As I sign off, I send my
love to my two precious children, Robert and Kelly Palmer.
Hi, this is a dispatch for
the SummitClimb Everest Tibet expedition on April 18th from Everest Basecamp
at 5200 metres/17,000 feet.
Yesterday after breakfast
we left Tingri and drove very anxiously through the Tibetan Himalayan
foothills, with spectacular views of the mountains and numerous yak herding
families towards basecamp.
After arriving at basecamp
around noon, we helped set up tents and unpacked our gear. The rest of the day
we spent exploring our immediate surroundings and enjoying the view of Everest
towering over us.
After a mild night of -5
degrees centigrade, half of our group explored the way up to IBC (Intermediate
Basecamp), while the others walked down the valley to the Rongbuk Monastery
for a puja ceremony, blessings for a safe and successful climb.
After a tasty lunch, we
relaxed in basecamp and continued our acclimatization to the rising altitude.
Bye for now.
April 16: Hi, this is
Richard Little calling in for the SummitClimb Everest Tibet expedition on
April 16th from Tingri in Tibet.
We’re at about 4400
metres/14,000 feet spending a rest day here before going on to basecamp
tomorrow. We left Kathmandu at about 4:30 a.m. on the 14th and arrived at the
Friendship Bridge on the border at about 9:30 a.m. that morning. It took us
about 5 hours to clear the processing at the border, which was kind of tough
for us because most of us got very little sleep the night before, as it was
New Year’s Eve on the Hindu calendar. There was lots of activity going on in
the hotels and streets of Kathmandu with lots of noise, but we were anxious to
get started.
After crossing through the
border we spent the night in Zhangmu, which is a border town. Then the next
morning we spent what can only be described as 6 teeth-jarring hours on dirt
roads to get here to Tingri. It’s an extraordinary place located up on the
Tibetan plateau.
It’s been great because
we’ve now switched our diets from Nepalese to Chinese food for a change. All
of the food has been really great with lots of it.

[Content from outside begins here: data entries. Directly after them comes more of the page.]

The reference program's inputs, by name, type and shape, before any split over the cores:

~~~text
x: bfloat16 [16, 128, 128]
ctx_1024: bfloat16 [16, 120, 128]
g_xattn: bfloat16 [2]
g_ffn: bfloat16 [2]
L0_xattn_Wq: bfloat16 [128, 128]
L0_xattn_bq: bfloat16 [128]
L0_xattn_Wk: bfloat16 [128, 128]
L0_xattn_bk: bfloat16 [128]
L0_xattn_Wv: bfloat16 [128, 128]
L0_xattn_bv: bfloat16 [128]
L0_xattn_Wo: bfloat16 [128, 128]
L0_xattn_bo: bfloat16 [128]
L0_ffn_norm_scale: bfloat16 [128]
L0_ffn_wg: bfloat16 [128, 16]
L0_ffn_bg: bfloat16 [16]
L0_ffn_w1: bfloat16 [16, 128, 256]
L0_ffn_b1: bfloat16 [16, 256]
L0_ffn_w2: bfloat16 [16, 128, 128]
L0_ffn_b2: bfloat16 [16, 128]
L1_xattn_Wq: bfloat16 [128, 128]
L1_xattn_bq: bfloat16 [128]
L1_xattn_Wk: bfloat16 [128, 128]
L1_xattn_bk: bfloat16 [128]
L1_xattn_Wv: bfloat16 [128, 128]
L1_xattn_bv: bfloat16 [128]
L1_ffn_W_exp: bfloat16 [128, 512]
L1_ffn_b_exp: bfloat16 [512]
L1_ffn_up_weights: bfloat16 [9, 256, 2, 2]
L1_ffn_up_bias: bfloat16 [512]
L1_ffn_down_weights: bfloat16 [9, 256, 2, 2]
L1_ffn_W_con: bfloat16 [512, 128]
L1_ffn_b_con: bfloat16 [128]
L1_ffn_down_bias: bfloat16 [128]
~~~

Everyone is doing fine here
and looking forward to being in basecamp tomorrow. With that, I will say bye
for now. This is Richard Little signing off.
Earlier: 15 April, 2009: Hello SummitClimb news.
This is Arnold Coster, the leader of the Everest Tibet expedition calling in a
dispatch for 15 April from Tingri in Tibet. Yesterday we had a hard day
crossing the border in Zhangmu, but eventually we managed to get into Tibet.
It was a bit hard for me to call, so that's why I'm reporting in now.
This morning we left Zhangmu early at
7:00 a.m. Chinese time and drove to Tingri. The whole team is in Tingri now at
4300 metres/14,200 feet. Tomorrow we will also stay in Tingri so that the
truck with all of our equipment can catch up and go ahead to basecamp. When we
show up our basecamp will be ready.
All members are doing fine and healthy.
Everybody was a little bit irritated from the long wait for the visa and also
the long wait at the border crossing, but everything is good now. Our
expedition is finally getting started.
The weather is perfect. I'm sitting on
top of a hill right now looking at Everest and Cho Oyu and they just look
gorgeous. There are very few foreign teams here, so I think we may have a big
mountain for ourselves.
I will send the next dispatch in once
we reach basecamp. Bye, bye.
Earlier: Hi SummitClimb news readers, Yesterday we finally got the
got news from Lhasa that our Everest permit is approved. Now we only have to
see how fast they can wrap up the paperwork.
We had a very good trek up to Kala Patar. All members
reached above 5300 metres/17,400 feet and some even went up to 5500 metres/18,000
feet. Because we are all used to the altitude now, we can drive straight to
basecamp and be able to make up for lost time.
Actually, we are very lucky to see both sides of the
mountain and the trek in the Khumbu Valley is so nice.
Today we will trek for about 8 hours back to Lukla and if
everything goes well weather wise, we will fly back to Kathmandu Friday
morning.
This is it for now and I hope the next message will be from
Tibet in a couple of days. -Arnold Coster
Earlier: Hi
SummitClimb news readers. This is Arnold Coster, the leader of the Everest
Tibet and Lhakpa Ri/North Col expedition reporting in.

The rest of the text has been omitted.